I wanted to cry again, but I swallowed it down. No. “You’re here to take me in for questioning?” My voice was small, nervous. I didn’t have money for a lawyer.

He shook his head. “Tomorrow.”

“So no leads? No smoking gun?”

“Nope. Here. I brought you some of your clothes.” I recognized my small overnight bag he held out toward me. “I found this on the floor of your closet. I wasn’t sure exactly what you needed. This should hold you until the house is released and you can get everything.”

The thought of him digging around in my closet, god, in my panty drawer, had me blushing. Those big hands pawing through my silk and lace. None of it was fancy, and I always bought from the clearance rack, but I did like cute underthings.

“Thank you.”

“I’m also here to take you home.”

“I can just stay here. I’ve napped on the couch before. It’s comfortable.”

His shrewd gaze took in the space. “It’s not a crime scene, but we’ll be in here tomorrow working the case.”

I glanced around. “Oh.” Right. Of course. They had to investigate all aspects of Erin’s life. Her computer was here. Paperwork. It probably wasn’t good that I stayed here. It could only make things worse for me. Now what was I going to do?

Holding my hands in front of me, I said, “I’m not going to my mother’s. I talked to her, calmed her down. She was worried if I stay with her, people will call or come over. She can’t handle that. You remember what she’s like.” I downplayed it a bit because I didn’t need any more pity where Mom was concerned.

He nodded, but didn’t say anything.

“She’s worse now. Her world’s a house of cards, or a house of old newspapers, online purchases and rooms stuffed to the gills with… stuff. One slight change in her routine and she falls apart. I’ve visited a few times since I’ve been back, but not more than a few minutes because it kicks in her anxiety. Our only interaction now is me paying her bills online and talking by phone.”

I saw understanding more than sympathy in his eyes. School had been rough, kids picking on me because I had a crazy mom, a crazy house. Nix had never poked fun, not once. “Not your mom’s. You’ll come home with me.”

I stared at him, mouth open. I’d have been less surprised if he’d said he was arresting me. “Home… with you?”

He nodded.

I frowned, then turned away, walked over to the window and looked down on Main Street.

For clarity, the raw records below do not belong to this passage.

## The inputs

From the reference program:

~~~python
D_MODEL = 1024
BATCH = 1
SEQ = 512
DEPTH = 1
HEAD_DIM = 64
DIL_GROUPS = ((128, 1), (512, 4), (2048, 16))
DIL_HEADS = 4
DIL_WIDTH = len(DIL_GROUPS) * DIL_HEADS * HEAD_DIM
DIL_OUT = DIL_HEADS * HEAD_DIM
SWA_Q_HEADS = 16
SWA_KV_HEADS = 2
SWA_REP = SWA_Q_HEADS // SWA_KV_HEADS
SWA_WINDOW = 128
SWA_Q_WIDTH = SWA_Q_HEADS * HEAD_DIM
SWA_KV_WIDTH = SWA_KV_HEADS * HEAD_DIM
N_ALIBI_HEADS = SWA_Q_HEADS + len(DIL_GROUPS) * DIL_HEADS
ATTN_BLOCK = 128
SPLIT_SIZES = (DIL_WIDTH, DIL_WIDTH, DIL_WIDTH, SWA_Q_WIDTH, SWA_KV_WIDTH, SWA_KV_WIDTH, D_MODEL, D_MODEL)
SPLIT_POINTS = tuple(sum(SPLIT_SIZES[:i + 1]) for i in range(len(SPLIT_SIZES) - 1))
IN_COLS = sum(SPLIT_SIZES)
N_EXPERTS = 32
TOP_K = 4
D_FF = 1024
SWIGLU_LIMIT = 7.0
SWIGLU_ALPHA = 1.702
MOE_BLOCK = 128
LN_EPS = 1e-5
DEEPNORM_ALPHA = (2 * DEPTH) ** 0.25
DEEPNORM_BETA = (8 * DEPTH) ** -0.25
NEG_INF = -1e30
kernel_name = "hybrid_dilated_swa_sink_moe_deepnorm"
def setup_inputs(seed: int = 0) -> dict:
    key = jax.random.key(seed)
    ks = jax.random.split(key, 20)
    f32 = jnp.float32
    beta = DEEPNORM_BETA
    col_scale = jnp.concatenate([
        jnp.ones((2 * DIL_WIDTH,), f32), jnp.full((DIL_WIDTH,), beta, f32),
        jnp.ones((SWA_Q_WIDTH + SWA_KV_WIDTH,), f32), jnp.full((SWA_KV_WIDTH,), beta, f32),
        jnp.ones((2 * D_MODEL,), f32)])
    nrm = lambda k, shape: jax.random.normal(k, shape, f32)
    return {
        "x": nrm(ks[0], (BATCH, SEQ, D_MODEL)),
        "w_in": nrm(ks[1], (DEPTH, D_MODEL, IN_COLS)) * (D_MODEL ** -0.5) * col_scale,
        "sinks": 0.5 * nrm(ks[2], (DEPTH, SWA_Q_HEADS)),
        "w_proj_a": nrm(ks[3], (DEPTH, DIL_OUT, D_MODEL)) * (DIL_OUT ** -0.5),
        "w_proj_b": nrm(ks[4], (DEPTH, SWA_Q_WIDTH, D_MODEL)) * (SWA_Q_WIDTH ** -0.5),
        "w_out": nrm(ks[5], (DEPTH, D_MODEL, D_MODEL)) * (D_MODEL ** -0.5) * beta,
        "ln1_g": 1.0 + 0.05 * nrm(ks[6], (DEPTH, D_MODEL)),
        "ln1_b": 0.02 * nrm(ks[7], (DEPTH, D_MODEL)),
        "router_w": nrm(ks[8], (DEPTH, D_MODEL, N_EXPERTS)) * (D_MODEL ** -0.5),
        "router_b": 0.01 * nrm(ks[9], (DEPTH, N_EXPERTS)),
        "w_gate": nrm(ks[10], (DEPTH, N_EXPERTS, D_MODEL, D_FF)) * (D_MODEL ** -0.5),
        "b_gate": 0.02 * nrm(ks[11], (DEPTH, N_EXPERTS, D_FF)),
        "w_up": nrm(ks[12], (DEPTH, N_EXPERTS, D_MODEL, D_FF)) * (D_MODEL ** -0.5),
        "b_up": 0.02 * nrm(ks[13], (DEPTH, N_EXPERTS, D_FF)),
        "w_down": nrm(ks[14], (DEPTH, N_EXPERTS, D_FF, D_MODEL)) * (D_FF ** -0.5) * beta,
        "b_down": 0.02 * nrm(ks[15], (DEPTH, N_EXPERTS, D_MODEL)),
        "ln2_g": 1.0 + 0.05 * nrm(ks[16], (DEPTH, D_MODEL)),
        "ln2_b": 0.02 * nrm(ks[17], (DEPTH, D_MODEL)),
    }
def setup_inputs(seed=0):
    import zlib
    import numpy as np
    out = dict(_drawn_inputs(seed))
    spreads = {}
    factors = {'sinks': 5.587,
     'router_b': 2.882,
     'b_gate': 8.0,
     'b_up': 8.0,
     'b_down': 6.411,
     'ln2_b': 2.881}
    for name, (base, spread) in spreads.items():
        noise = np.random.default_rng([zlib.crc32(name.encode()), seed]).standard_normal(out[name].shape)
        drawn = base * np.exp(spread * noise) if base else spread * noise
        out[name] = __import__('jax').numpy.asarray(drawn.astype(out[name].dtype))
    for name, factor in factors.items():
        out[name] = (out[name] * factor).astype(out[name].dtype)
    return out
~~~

The world was going by, no problems, enjoying the summer evening, the restaurants and cute shops. The idea of going home with him… god, it had been a fantasy of mine for years. But no. No. I had to stop thinking about silly things like that or him eating me out. He didn’t want to go there not on me or any woman. There had to be a better explanation, one that made sense.

“You’re worried I’m going to flee, is that it?”

I heard him sigh. “The murderer is out there. I don’t want you here all alone.”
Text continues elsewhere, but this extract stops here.